Revolving Loan & Non-Revolving Loan: Definition, uses, etc.

Topic Overview:

  • Revolving Loan is the loan which can be used repeatedly if sufficient balance remains.
  • The rate of interest is higher than any other loan.
  • The example of Revolving loan is Credit Card, Bank Overdraft etc.
  • Non-revolving loan is considered as a term loan where regular installment to be paid by the borrower.
  • In case of non-revolving loan the borrower can not re-use the paid installment.
  • Interest Rate is comparatively lower than revolving loan.
  • The Mortgage is needed for the non-revolving loan.

What is Revolving Loan?

The revolving loan could be compared with a credit card and overdraft where the borrower can continuously use this loan by paying only interest amounts. This loan allows the loan taker to use it repeatedly. The interest rate of this loan is extremely high and monthly compound interest is applied to the loan. It has a low monthly re-payment to keep the credit active.

Bank fixes a minimum sum as a monthly payment (commonly 5% of total dues) but the borrower gets to decide how much to pay down each month. If a borrower pays down the total sum each month, then no interest will compound over time.

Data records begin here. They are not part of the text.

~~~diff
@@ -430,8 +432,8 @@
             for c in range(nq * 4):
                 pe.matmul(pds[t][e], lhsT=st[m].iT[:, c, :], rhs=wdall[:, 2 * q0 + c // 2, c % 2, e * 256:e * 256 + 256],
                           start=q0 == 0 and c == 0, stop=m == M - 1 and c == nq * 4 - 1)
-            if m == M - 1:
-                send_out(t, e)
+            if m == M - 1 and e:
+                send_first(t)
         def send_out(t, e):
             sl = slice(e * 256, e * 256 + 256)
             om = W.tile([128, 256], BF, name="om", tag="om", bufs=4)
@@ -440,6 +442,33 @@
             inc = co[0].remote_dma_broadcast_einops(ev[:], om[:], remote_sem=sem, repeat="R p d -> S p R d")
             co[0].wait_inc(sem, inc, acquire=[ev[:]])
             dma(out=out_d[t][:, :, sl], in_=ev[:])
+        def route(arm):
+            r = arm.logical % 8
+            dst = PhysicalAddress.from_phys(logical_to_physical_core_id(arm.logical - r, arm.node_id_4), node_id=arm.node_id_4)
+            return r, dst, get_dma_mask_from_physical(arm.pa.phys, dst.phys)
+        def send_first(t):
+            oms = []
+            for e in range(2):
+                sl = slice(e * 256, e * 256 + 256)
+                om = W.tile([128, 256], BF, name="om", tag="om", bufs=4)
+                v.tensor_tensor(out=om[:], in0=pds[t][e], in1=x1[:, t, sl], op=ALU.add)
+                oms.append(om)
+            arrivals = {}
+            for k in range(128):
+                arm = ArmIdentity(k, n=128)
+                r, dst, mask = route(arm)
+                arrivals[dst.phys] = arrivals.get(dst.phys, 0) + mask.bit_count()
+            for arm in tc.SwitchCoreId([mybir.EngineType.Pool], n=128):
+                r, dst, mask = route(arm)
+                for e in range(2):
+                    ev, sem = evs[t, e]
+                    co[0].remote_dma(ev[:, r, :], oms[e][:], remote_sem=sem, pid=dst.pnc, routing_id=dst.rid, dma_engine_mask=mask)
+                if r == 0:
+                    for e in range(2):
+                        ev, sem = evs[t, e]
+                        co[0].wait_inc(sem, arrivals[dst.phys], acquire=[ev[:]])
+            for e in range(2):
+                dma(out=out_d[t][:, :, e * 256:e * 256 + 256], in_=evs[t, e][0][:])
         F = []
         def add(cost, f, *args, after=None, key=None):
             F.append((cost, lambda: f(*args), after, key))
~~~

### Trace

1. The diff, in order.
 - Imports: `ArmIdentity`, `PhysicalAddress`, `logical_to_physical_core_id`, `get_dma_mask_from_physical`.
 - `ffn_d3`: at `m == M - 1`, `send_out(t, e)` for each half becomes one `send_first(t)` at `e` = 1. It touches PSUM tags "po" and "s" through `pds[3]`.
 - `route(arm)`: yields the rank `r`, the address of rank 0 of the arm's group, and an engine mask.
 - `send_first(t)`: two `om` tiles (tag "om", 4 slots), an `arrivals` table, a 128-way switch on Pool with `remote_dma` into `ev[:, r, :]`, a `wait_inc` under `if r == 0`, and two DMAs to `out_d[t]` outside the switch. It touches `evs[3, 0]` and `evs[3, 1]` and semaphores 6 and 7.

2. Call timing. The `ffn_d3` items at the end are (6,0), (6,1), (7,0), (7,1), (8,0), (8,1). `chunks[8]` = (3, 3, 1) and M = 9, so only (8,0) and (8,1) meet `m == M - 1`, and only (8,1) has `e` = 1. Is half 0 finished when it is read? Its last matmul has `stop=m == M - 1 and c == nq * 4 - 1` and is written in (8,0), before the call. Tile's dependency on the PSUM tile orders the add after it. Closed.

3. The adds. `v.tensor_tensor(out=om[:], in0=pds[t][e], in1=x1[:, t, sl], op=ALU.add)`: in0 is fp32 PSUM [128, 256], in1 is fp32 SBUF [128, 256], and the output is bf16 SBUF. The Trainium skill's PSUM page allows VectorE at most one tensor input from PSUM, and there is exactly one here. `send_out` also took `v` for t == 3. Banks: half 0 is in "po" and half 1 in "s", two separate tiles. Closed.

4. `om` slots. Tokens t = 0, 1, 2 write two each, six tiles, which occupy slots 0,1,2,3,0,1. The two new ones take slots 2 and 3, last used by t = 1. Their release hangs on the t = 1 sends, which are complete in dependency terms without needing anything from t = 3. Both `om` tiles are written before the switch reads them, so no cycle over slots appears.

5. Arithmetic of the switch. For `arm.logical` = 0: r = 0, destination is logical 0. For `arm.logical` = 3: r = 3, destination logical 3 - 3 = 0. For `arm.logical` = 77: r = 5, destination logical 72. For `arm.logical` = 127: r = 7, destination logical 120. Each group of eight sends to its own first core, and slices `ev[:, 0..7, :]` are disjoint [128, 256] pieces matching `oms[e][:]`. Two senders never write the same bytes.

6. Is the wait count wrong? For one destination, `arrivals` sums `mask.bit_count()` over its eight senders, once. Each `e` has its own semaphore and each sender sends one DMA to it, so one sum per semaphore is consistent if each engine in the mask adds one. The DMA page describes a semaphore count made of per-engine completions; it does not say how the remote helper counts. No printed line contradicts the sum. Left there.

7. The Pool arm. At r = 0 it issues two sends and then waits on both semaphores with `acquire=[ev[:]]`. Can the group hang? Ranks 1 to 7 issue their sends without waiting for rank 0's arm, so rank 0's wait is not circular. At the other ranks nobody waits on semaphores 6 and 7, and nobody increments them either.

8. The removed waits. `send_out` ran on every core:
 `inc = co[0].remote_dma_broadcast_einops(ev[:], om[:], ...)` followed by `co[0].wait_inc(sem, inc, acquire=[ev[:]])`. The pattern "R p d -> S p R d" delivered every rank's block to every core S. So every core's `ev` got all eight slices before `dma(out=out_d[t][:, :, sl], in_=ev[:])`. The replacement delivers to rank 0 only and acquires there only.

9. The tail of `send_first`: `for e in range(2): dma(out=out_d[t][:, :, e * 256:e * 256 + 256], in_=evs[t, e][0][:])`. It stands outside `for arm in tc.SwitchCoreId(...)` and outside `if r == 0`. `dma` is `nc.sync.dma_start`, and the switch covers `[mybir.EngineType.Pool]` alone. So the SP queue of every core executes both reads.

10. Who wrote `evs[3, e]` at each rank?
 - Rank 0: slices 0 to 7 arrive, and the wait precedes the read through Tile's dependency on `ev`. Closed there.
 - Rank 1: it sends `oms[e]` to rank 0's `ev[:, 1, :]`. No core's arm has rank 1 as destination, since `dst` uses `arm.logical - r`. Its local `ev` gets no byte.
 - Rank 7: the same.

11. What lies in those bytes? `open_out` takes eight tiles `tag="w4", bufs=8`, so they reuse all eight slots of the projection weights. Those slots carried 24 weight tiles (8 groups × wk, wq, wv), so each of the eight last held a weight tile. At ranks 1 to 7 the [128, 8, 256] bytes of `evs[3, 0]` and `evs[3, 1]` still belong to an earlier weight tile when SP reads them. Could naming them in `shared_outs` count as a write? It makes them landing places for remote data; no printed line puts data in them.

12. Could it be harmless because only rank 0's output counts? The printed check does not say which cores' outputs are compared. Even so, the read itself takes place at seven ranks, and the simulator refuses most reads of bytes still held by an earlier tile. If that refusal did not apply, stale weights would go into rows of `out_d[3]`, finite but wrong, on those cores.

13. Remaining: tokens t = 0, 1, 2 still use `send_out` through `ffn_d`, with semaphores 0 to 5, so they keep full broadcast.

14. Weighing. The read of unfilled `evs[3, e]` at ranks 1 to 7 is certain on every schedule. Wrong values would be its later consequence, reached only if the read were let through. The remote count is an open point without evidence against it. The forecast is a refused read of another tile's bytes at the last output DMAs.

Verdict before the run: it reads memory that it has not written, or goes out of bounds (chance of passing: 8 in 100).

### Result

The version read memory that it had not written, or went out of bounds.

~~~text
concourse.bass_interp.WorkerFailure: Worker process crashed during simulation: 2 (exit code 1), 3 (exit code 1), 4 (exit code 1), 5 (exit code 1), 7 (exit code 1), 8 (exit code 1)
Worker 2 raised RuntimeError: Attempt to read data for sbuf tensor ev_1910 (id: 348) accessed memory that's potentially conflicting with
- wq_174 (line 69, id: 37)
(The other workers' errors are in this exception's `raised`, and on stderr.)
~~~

Advantages & Limitations of Revolving Loan

The greater advantage of a Revolving loan is that the loan could be used by the borrower if he needs further amount. You don’t need to apply for a loan every time when you have not required cash to buy something.

Revolving Credit is too flexible to use, but this is a trap so that users can use it repeatedly. Without fixed payments, many people wait too long to pay off their balances. A high Compound interest to be added with a revolving balance.

What is Non-Revolving Loan?

Non-Revolving Loan commonly known as an installment loan where a Customer paid off his loan amount with regular monthly payments or as specified in the loan agreement. The sum is paid back with interest. This loan is commonly found in Home loans, Car Loans and Business Loans.

The interest of this loan is set at either a fixed or adjustable rate. The interest is determined each month at the going rate, and the interest is paid off each month with a monthly installment. Adjustable- the rate of this loan doesn’t fluctuate month to month, but it may go up or down year by year. Usually, the borrower is agreeing to pay monthly installment as specified in the Loan Agreement but this installment may vary from time to time if the loan modifies in the future.

Advantages & Limitations of Non-Revolving Loan

The main Advantage of a non-revolving loan is the lower rate of interest. Borrowers make a budget for utilizing the money and they have to submit their business plan and Cost Financing Pattern for proper use of money over time. They will know the moment they sign the loan documents exactly how much the loan will cost them.

The limitation of this loan is, the borrower may fail to pay installment timely and they will have to under penalty of breaking a contract. If the borrower has another financial emergency, the minimum payment must be met. Further, it is not possible to expand the loan size in the future.